Find files with a vulnerable version of Log4j
This query will find any files that are possibly vulnerable (false positives can happen) to CVE-2021-44228 aka Log4j. You can also search for other vulnerabilities that can then be reported to project maintainers.
repo:^src.fedoraproject.org/ org.apache.logging.log4j 2.((0|1|2|3|4|5|6|7|8|9|10|11|12|13|14|15)(.[0-9]+)) count:all
Use the CLI
Sourcegraph also has a command-line interface tool called src, which allows you to do everything I just mentioned above, plus other useful commands like getting results in JSON for programmatic consumption.

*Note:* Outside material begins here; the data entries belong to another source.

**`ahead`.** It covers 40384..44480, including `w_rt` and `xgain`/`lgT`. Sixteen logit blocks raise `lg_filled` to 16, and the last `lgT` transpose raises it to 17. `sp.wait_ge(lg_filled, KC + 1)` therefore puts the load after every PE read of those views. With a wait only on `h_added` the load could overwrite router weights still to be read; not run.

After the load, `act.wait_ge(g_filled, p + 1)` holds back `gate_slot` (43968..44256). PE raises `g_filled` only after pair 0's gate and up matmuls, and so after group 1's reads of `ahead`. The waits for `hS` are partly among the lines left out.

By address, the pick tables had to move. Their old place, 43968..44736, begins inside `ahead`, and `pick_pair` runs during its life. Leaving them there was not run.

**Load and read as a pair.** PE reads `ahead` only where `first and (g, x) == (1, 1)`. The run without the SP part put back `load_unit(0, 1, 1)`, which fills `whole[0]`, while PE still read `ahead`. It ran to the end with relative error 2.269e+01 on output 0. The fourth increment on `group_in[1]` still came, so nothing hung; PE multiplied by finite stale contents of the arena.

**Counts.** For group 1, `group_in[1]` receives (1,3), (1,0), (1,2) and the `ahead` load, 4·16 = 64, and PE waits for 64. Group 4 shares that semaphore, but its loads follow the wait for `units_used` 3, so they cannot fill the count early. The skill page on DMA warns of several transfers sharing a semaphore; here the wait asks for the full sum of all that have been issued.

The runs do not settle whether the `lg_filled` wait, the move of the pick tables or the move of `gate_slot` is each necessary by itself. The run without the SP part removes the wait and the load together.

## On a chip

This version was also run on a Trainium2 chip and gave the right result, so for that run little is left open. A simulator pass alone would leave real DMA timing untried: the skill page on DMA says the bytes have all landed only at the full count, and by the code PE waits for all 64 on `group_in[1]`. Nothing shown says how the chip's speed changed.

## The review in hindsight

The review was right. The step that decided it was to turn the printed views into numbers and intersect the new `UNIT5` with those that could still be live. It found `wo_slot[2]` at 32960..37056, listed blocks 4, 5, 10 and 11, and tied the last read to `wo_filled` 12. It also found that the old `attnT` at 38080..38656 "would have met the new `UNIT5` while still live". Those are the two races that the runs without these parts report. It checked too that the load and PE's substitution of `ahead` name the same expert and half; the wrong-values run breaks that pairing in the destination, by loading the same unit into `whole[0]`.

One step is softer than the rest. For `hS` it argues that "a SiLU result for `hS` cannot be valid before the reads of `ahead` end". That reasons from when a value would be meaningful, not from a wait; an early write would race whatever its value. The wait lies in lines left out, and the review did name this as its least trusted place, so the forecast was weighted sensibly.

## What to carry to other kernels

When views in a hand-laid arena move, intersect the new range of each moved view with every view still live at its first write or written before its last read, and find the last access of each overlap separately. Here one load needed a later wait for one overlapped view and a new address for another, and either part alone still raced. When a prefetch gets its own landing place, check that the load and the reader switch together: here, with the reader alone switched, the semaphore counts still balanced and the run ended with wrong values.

src search -json 'repo:^src.fedoraproject.org/ lang:"RPM Spec" License: ^.*apache|bsd|g pl|lgpl|mit|mpl|cddl|epl.*$'
JSON output
Search Syntax
The examples shown may be a good starting point but are by no means the only queries that may be made. You can view all search query syntaxes and create your own as needed.
Conclusion
As you can see, with Sourcegraph, the Fedora Linux community can now quickly search for all code hosted at src.fedoraproject.org, regardless of whether they are literal or complex regex queries.
I appreciate the Fedora Linux community being so helpful and welcoming. If you have anything you want to add or questions, my team and I will be in the comments section below. You can also join us on Slack.
Special thanks to Vanesa Ortiz for making this collaboration happen, Ben Venker for his help fixing my broken regex (multiple times), as well as Rebecca Dodd and Nick Moore for their help with editing.
wefrwe
how download (rsync, wget curl etc) all package to disc?
for install offline/ update
Justin Dorfman
Try this:
--publish 7080:7080 --publish 127.0.0.1:3370:3370 --rm
--volume ~/.sourcegraph/config:/etc/sourcegraph
--volume ~/.sourcegraph/data:/var/opt/sourcegraph
sourcegraph/server:3.37.0
Darvond
Neat. Seems like something the Debian Project could use, given the recent accusations of poor maintainership that have been heard across the winds.
https://unixsheikh.com/articles/the-delusions-of-debian.html
The arduous TL;DR being that Debian’s packaging has more abandoned, unmaintained, and orphaned than would initially be lead on. This creates headaches for everyone.
Justin Dorfman
Thanks for pointing this out, I was not aware that the Debian community was struggling. Do you think it’s worth reaching out?
Darvond
Sure, why not. It’d at the least be an option for them to consider.
Michael Gruber
First of all thanks for this great service!
src.fedoraproject.org hosts packaging sources, that is spec files, source identifiers (archive name and sha256 checksum), patches and possibly other “small items” checked into “dist-git” as we call it. Being able to search them in one place is quite useful already. (plus the tests namespace …)
This does not include the actual package source (upstream source) code as for the indexed GitHub and GitLab repos. This is somewhat more complicated (and more than somewhat more code), of course.
Justin Dorfman
Our pleasure!
Yes, I should have been more clear in the article. This is just the first step of indexing the Fedora universe. We will continue to work with the Fedora team to make the integration more useful.
Exactly. We don’t have a timeline yet but it is definitely on our radar.
junaruga
Here is alternative way to search all the RPM spec files.
$ tar xf rpm-specs-latest.tar.xz
$ cd rpm-specs
$ grep 'something' *.spec
fedorafree
sourcegraph itself should be open source and installable on fedora on disk and not just on the cloud. It should be freely downloadable from the fedora store, and its code must be open source and accessible.
Nick Vlahos
Positively “AMAZING”.. !! Benefits the “Universe as a Whole”.. not just Fedora’s!! Keep up the Good Work !!